### WHAT IS BEING ASKED
The answer should consist of each line from the data below that includes "size".

════════

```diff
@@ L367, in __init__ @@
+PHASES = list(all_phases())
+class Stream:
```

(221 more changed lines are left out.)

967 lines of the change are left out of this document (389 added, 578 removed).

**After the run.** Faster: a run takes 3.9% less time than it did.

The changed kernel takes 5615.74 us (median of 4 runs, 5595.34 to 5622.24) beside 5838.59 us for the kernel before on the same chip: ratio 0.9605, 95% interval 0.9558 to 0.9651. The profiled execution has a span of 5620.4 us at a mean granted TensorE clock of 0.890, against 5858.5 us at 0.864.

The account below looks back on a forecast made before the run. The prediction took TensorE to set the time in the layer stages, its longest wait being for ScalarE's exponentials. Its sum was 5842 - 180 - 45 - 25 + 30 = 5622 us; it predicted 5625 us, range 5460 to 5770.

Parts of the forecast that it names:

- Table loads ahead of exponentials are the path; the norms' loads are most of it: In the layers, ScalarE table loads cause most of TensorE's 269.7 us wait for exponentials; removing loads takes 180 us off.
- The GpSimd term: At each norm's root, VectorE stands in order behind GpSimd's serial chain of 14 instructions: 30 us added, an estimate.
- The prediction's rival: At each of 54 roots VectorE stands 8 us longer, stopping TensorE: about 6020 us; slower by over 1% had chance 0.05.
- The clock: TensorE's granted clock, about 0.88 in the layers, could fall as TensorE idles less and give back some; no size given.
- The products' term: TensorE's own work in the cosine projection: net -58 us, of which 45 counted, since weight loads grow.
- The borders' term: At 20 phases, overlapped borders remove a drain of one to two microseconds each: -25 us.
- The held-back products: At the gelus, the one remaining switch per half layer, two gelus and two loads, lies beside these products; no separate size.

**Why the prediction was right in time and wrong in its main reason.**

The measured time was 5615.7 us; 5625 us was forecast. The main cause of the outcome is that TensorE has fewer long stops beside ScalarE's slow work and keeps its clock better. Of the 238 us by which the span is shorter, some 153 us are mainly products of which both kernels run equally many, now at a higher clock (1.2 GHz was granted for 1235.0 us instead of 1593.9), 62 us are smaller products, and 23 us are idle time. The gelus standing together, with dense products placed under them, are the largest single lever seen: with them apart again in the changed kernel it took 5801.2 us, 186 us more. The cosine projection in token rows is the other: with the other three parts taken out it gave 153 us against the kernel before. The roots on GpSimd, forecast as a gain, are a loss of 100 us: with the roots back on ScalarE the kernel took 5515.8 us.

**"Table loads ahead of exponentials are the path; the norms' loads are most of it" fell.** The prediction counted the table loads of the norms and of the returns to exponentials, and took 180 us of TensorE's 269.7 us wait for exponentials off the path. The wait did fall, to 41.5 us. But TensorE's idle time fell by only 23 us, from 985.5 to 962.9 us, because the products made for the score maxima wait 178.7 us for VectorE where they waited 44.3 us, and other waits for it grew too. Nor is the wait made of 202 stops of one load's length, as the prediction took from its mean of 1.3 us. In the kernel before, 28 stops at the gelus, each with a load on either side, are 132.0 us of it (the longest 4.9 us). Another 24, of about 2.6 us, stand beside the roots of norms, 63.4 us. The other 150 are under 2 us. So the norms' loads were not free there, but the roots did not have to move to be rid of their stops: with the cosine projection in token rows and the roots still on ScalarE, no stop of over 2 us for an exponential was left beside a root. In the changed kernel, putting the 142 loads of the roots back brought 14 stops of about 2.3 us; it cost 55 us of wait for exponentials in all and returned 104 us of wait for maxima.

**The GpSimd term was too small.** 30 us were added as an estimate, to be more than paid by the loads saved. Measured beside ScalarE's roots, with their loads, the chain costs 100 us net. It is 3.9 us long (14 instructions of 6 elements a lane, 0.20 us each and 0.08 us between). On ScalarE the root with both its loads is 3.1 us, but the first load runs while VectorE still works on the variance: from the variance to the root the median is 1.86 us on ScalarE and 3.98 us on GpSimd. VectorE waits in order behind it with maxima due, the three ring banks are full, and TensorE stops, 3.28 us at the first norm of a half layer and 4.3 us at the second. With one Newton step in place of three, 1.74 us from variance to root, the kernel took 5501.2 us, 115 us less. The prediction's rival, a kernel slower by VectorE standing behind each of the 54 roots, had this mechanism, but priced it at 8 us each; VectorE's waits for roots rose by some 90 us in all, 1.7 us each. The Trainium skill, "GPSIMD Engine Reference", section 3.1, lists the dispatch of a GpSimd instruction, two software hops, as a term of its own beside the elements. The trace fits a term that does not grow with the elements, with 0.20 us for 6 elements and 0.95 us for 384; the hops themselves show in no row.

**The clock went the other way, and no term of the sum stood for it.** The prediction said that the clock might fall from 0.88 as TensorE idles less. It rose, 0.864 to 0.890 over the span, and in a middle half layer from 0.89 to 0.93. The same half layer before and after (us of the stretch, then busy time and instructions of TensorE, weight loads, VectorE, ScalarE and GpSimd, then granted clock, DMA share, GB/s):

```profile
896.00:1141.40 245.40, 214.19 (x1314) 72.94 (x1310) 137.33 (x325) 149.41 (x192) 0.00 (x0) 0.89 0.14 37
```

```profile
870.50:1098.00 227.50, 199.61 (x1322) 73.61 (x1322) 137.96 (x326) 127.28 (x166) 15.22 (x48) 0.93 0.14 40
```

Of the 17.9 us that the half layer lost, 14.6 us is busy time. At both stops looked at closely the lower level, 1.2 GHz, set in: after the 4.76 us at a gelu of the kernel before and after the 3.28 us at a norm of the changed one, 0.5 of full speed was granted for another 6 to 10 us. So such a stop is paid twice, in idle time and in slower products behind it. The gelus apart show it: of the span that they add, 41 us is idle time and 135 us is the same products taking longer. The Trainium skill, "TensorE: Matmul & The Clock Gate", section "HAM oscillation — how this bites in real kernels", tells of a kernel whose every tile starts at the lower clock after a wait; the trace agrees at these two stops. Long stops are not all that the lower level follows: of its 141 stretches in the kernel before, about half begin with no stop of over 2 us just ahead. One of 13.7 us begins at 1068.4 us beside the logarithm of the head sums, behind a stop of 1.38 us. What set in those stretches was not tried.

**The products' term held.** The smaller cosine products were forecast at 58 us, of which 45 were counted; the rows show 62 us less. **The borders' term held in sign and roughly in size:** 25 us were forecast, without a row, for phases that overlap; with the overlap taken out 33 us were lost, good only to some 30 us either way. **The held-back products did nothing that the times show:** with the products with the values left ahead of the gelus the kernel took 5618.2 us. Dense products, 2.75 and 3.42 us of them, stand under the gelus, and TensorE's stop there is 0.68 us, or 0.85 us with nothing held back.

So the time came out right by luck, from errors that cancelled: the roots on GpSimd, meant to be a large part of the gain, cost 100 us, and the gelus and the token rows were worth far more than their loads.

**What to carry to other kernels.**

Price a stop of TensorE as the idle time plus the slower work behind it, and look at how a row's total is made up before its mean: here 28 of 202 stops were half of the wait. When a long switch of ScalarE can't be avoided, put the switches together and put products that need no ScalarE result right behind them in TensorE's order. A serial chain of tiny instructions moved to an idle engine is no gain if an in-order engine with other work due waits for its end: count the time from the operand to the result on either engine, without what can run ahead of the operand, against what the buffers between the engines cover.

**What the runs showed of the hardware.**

════════

### WRITTEN SOLUTION
- The clock: TensorE's granted clock, about 0.88 in the layers, could fall as TensorE idles less and give back some; no size given.
- The held-back products: At the gelus, the one remaining switch per half layer, two gelus and two loads, lies beside these products; no separate size.
**The products' term held.** The smaller cosine products were forecast at 58 us, of which 45 were counted; the rows show 62 us less. **The borders' term held in sign and roughly in size:** 25 us were forecast, without a row, for phases that overlap; with the overlap taken out 33 us were lost, good only to some 30 us either way. **The held-back products did nothing that the times show:** with the products with the values left ahead of the gelus the kernel took 5618.2 us. Dense products, 2.75 and 3.42 us of them, stand under the gelus, and TensorE's stop there is 0.68 us, or 0.85 us with nothing held back.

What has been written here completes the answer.